Just throwing another suggestion out there, but perhaps something like __widen_up_to_128_t would be reasonable?

This revision is now accepted and ready to land.Jun 20 2022, 1:04 PM
Mordante marked 6 inline comments as done.Jun 21 2022, 10:49 AM
Mordante added inline comments.
libcxx/include/charconv
491

For simplicity I just split it into two asserts, that makes removing 128-bit one easier.

libcxx/include/type_traits
1024–1045

After the rewrite to the suggestion above that's no longer an option; it uses make_unsigned. Do you have patches in progress to move that? If not I can make a followup patch to move make_unsigned and this new helper.

Mordante updated this revision to Diff 438762.Jun 21 2022, 10:53 AM
Mordante marked an inline comment as done.

Rebased and adresses review comments.

philnik added inline comments.Jun 21 2022, 11:06 AM
libcxx/include/type_traits
1024–1045

I don't have a patch for that currently.
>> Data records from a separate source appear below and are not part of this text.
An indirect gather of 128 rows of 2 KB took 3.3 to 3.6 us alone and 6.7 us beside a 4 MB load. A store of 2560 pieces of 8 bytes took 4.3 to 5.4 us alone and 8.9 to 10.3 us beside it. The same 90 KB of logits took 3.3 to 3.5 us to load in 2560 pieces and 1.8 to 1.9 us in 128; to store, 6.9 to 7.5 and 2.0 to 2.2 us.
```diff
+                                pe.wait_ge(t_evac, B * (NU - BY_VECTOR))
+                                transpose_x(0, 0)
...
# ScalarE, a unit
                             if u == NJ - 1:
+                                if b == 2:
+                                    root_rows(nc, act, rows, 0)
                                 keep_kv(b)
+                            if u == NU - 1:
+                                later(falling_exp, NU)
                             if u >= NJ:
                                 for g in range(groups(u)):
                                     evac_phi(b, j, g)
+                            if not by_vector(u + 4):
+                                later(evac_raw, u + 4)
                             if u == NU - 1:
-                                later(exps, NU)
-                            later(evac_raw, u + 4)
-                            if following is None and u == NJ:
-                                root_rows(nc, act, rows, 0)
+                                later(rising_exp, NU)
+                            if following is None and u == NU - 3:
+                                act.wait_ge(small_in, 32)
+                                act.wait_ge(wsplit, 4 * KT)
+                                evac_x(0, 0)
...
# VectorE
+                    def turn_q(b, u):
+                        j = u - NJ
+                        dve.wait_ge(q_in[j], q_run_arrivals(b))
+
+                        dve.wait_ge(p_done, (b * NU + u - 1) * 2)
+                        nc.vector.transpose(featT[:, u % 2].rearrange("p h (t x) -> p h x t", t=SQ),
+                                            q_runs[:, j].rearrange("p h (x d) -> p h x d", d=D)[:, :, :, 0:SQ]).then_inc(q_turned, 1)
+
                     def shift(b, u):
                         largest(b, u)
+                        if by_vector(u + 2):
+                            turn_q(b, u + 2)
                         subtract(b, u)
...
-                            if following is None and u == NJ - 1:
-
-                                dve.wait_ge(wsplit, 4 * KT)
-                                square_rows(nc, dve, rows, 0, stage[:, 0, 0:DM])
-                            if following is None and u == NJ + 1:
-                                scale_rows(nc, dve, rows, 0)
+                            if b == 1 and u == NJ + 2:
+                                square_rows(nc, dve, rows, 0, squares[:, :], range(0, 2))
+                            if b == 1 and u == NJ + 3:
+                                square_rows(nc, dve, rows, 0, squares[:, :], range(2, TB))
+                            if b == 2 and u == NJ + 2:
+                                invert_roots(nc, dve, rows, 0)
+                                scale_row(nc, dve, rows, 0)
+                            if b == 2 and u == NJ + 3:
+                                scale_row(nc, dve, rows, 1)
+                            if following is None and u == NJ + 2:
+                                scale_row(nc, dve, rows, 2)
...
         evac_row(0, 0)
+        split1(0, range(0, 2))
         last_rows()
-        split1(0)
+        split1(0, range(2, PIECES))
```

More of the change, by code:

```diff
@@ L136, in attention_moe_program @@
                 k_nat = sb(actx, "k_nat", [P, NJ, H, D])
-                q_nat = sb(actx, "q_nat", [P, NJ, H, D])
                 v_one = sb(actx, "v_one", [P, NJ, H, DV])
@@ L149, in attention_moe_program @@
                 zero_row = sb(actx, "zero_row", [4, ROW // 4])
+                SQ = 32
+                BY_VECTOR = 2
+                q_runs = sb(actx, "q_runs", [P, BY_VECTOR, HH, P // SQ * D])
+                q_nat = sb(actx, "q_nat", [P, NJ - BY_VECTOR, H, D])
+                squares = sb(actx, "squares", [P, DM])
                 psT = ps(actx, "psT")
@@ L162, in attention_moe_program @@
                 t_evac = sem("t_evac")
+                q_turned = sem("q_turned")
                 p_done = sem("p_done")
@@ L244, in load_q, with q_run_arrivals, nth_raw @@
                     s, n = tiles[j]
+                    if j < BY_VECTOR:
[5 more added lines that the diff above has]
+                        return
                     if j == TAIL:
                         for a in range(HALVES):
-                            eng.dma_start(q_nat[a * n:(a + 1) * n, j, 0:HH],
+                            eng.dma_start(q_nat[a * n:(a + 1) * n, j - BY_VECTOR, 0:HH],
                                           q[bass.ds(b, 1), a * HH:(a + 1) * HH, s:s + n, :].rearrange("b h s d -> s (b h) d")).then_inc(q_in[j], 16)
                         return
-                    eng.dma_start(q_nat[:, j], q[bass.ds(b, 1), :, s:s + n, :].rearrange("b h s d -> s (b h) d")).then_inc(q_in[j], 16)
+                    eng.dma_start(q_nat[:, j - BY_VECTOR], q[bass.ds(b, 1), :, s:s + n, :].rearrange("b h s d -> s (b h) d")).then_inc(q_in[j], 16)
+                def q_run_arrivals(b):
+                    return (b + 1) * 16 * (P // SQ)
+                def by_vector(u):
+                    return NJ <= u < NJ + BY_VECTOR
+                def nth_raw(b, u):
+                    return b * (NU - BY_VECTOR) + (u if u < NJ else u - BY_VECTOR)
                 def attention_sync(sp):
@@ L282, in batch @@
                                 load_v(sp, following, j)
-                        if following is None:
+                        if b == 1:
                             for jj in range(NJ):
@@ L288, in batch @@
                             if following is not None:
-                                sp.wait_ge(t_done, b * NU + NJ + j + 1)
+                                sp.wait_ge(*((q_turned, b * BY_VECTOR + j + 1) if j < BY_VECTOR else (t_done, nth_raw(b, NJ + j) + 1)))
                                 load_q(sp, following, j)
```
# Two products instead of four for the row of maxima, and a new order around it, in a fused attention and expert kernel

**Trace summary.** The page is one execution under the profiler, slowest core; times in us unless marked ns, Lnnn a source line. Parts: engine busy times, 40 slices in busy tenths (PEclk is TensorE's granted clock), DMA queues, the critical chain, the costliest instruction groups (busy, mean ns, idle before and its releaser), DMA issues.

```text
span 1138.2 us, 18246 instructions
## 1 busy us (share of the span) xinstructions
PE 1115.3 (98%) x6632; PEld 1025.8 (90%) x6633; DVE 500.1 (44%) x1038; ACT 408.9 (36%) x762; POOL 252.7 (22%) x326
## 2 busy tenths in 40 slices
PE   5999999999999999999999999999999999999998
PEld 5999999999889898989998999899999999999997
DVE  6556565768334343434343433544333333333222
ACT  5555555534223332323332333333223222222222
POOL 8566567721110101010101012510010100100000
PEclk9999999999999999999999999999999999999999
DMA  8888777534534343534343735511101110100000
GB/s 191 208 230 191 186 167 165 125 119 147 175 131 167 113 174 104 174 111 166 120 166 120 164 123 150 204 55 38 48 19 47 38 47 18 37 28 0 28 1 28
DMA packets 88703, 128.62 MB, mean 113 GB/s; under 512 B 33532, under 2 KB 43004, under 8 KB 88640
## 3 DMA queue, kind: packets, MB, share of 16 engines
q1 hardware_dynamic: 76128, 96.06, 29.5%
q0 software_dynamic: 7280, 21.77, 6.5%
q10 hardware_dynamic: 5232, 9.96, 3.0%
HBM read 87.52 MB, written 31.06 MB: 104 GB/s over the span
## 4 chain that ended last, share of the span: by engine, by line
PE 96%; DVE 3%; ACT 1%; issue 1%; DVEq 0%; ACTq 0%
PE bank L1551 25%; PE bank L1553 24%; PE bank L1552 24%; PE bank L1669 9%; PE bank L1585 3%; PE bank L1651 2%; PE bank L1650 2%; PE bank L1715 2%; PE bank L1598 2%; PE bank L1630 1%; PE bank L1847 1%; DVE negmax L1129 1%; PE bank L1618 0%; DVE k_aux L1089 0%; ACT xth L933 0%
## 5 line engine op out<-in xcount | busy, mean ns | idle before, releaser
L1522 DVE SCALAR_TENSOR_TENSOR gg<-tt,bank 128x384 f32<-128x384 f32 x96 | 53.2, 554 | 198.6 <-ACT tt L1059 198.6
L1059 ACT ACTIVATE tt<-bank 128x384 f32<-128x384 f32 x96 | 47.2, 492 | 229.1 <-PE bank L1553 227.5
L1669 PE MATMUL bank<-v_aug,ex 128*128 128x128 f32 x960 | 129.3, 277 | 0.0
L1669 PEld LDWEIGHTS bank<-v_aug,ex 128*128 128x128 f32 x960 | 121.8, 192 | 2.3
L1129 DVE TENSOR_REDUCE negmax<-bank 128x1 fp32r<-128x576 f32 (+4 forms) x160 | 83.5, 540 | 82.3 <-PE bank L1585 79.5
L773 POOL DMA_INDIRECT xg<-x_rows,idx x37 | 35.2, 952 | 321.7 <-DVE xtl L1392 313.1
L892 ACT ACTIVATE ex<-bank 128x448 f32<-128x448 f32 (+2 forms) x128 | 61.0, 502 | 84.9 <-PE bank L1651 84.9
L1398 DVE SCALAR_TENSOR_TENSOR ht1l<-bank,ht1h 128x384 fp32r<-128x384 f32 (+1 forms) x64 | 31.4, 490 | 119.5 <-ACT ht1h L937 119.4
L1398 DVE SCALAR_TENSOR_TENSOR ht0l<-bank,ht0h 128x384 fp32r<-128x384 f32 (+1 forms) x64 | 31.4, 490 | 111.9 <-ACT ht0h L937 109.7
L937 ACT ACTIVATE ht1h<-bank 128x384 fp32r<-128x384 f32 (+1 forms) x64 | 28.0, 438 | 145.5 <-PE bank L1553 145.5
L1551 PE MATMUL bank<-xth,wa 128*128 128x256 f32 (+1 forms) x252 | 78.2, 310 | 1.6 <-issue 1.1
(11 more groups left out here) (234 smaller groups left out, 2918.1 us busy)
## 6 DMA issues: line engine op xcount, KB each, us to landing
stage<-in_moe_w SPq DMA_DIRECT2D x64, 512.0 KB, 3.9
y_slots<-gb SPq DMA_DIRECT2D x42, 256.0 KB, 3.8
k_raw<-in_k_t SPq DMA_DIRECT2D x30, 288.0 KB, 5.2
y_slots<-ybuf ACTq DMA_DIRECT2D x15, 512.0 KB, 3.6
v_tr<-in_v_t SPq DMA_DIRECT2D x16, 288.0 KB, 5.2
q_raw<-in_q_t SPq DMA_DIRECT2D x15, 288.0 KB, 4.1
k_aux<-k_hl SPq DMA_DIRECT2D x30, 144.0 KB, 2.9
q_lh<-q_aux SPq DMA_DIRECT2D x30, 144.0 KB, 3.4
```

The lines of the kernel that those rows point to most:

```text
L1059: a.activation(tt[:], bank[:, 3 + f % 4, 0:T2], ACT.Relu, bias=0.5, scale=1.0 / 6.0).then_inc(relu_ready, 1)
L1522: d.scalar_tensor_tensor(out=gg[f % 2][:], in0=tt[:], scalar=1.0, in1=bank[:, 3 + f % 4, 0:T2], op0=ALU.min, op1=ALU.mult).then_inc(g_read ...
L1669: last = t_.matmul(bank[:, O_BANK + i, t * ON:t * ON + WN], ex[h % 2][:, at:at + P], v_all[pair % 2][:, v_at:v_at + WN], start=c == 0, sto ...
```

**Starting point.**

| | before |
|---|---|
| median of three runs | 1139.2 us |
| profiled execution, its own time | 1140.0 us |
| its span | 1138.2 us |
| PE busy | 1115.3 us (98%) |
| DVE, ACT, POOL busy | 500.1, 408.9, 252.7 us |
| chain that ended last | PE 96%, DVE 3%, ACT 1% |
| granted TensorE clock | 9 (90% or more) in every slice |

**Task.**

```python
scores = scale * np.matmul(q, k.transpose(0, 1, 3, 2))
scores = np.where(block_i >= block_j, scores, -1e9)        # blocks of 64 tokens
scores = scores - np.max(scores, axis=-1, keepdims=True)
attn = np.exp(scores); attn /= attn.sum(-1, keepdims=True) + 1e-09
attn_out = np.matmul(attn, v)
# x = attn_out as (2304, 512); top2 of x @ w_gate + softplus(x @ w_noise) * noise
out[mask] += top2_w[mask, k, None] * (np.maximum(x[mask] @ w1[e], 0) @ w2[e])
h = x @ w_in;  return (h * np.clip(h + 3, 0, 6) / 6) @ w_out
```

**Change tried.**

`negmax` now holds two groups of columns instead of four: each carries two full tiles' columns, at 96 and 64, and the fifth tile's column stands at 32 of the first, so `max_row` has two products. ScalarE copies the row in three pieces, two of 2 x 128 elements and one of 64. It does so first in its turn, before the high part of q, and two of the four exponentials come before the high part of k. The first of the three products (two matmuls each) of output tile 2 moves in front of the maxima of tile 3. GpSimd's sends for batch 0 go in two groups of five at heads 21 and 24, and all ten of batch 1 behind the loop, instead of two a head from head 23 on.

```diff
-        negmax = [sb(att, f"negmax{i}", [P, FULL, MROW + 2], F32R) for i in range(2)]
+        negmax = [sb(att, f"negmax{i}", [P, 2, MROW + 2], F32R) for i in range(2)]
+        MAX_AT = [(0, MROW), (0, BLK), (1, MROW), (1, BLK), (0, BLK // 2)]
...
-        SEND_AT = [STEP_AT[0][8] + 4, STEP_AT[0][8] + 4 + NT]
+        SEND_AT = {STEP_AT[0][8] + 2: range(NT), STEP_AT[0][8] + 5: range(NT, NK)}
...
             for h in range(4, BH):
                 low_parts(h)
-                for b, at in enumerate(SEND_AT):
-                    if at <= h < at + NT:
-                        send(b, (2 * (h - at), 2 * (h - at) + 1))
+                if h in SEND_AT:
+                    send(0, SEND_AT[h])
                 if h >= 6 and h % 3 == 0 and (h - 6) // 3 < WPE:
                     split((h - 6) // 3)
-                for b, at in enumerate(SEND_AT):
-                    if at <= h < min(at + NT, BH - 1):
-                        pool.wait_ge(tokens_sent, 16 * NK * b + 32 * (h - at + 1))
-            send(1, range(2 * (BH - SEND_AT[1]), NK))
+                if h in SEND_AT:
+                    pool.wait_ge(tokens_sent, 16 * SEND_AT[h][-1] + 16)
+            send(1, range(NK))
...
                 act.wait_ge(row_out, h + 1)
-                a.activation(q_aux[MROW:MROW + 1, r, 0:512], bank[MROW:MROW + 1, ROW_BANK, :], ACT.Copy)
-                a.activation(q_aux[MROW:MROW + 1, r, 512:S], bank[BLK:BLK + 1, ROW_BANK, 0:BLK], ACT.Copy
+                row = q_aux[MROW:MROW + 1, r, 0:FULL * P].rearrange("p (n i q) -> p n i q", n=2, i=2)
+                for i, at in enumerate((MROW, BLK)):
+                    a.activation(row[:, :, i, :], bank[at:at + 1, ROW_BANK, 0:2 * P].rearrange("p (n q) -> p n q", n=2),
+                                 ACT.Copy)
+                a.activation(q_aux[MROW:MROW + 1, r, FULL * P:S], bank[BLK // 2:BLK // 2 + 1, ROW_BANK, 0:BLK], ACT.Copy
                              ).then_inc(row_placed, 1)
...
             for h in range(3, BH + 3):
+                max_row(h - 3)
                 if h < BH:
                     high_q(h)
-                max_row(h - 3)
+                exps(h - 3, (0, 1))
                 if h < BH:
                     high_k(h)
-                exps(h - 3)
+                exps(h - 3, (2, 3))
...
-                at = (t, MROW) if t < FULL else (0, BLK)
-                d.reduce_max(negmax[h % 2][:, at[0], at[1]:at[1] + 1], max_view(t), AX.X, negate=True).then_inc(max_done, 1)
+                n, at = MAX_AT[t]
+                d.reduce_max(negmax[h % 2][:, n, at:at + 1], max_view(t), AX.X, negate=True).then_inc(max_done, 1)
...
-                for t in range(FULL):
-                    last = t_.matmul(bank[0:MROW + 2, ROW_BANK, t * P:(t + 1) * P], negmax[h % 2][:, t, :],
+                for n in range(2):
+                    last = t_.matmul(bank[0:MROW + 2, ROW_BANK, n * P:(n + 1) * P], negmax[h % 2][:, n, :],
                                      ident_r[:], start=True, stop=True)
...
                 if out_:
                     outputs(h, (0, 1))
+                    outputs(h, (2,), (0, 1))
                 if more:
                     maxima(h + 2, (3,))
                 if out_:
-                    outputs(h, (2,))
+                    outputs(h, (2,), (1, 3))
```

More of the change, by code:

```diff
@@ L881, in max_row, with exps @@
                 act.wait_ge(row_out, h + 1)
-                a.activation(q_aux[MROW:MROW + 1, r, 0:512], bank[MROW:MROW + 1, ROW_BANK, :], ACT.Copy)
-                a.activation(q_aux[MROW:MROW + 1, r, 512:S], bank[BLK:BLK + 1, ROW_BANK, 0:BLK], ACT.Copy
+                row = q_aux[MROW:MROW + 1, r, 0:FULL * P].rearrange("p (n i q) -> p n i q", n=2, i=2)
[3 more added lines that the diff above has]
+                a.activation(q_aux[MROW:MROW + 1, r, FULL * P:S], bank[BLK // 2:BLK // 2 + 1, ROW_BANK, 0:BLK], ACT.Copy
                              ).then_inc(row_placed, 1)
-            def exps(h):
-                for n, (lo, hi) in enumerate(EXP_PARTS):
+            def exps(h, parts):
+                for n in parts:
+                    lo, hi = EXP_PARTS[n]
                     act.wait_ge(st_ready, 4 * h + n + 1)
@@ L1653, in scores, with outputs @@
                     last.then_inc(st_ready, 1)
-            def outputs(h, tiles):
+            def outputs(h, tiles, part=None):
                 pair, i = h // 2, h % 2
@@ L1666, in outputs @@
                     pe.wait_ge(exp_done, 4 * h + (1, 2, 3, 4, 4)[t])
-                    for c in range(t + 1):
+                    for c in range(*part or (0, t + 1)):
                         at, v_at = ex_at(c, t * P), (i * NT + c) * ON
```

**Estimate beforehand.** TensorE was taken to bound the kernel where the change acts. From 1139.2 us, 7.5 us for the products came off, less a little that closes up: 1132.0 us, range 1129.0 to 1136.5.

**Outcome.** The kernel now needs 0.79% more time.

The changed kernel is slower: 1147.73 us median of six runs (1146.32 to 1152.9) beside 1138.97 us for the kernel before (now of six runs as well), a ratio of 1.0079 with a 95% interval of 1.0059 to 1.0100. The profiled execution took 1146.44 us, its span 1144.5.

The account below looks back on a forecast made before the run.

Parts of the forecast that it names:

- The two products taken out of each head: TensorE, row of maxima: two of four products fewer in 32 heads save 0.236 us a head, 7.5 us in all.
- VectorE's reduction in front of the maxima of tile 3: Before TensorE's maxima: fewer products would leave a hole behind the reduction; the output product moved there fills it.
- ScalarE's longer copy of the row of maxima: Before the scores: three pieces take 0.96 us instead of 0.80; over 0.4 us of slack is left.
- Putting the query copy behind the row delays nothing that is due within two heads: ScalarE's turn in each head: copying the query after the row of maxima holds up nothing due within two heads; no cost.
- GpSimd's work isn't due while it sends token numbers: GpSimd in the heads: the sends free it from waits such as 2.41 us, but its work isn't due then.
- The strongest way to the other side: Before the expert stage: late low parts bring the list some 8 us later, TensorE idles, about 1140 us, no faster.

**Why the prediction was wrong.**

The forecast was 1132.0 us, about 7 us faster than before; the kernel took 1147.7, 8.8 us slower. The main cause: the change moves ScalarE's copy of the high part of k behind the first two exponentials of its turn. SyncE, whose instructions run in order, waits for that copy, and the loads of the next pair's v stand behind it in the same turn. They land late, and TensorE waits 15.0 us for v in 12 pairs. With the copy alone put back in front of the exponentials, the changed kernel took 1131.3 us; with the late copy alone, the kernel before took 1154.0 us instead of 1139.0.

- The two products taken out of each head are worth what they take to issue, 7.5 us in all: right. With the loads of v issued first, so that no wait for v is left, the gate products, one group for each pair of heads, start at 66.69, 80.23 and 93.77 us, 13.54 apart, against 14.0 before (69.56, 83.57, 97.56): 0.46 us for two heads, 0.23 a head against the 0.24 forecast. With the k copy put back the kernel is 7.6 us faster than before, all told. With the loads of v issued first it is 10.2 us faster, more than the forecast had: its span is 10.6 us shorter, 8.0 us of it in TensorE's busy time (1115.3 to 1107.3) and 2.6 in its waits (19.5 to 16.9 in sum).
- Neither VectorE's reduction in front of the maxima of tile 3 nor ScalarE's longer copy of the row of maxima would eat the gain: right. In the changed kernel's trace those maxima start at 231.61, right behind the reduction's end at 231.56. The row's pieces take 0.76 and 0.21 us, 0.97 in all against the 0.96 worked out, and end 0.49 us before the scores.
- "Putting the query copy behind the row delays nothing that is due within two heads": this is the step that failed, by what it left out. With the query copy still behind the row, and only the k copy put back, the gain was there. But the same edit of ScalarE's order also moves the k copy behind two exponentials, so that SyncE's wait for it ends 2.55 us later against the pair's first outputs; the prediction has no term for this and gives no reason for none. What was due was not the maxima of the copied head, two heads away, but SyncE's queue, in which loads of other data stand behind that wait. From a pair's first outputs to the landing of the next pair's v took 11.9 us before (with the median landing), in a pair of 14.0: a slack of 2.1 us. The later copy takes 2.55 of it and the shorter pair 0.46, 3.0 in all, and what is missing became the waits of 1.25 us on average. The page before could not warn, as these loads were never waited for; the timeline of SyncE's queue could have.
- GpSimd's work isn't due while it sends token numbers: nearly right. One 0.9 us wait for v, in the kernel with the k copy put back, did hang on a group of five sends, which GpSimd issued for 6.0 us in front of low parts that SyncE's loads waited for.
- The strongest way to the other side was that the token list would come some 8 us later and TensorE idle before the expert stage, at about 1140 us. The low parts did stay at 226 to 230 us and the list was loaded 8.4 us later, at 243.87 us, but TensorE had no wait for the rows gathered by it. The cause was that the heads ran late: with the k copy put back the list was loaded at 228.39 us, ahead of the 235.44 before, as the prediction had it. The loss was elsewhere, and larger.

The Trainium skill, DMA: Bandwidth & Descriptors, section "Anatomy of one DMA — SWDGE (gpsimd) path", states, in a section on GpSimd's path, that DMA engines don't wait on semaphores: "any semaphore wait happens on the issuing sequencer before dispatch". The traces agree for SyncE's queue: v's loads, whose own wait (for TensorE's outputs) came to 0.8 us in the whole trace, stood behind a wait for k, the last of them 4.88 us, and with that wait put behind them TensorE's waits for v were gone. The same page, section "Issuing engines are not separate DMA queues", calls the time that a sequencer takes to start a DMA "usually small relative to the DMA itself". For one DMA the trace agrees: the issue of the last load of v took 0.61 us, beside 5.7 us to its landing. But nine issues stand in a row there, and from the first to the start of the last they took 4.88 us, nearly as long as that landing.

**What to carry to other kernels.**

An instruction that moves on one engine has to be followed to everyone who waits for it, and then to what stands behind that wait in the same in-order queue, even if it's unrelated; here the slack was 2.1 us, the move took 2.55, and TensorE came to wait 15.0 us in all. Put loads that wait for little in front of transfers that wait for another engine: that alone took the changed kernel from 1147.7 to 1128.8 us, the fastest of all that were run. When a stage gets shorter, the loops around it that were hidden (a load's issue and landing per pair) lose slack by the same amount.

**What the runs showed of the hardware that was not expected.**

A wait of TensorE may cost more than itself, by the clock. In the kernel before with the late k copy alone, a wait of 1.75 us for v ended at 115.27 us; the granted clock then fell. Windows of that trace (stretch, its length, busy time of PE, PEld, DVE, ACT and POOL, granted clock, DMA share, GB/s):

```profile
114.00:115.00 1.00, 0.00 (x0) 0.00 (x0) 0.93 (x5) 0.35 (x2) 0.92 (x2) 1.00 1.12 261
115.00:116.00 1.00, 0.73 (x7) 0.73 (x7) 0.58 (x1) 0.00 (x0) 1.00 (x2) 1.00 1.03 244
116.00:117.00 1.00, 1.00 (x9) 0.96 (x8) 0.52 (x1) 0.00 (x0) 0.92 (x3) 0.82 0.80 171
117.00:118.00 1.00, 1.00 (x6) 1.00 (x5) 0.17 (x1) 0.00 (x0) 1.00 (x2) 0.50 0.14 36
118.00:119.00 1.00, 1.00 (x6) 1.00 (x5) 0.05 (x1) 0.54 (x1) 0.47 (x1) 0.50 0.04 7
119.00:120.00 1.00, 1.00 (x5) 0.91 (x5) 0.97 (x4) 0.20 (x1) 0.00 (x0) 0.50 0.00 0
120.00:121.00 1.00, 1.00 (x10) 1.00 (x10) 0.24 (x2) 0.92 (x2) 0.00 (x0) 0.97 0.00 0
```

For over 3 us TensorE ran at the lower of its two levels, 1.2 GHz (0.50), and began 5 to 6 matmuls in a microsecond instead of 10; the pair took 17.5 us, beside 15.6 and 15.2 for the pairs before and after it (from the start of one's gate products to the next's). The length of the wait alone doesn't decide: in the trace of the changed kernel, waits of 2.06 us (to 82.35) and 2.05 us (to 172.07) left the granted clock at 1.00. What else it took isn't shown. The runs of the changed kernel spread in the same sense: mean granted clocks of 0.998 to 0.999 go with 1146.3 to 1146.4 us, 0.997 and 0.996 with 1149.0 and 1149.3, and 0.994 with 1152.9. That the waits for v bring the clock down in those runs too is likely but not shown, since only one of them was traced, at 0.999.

You can just leave the new trait here and I'll move it once I get around to granularizing <type_traits> further.

Mordante updated this revision to Diff 438775.Jun 21 2022, 11:20 AM

tab -> space

Mordante updated this revision to Diff 438783.Jun 21 2022, 11:43 AM

Fixes C++03.

Yes we still support 32-bit platforms, using a 64-bit value there would give a performance penalty, especially on platforms with a small number or registers.

Isn't size_t 32 bits wide on 32-bit platforms?

Another reason why I prefer 32-bits is that I'm quite sure that division of a 32-bit value by a constant is more efficient than the division of a 64-bit value. (The compiler will transform it in a multiplication and a shift which IIRC always fits in a 64-bit register, when using a 32-bit value.) This is what we're doing for base 10.

Could you do a benchmark to check if using a 32-bit wide instantiation yields better performance even on 64-bit platforms?

Actually I was wrong, for base 10 64-bit it's about as efficient. I test whether a 64-bit value fits in a 32-bit value and directly dispatch to a 32-bit value. So I guess that's why there's no penalty. But for the other bases there's a penalty. Several bases that were 25 ns before now are 30 ns. I haven't measured on 32-bit systems, but there I expect the penalty to be worse. So I will keep the 32 and 64 bit paths separated.

Mordante updated this revision to Diff 439031.Jun 22 2022, 8:27 AM
Mordante marked 4 inline comments as done.

Final polishing, when the CI passes I'll land this version.

Mordante added inline comments.Jun 22 2022, 8:58 AM
libcxx/include/type_traits
1025

Based on the suggestions I keep the original name, but thanks for them!

This revision was automatically updated to reflect the committed changes.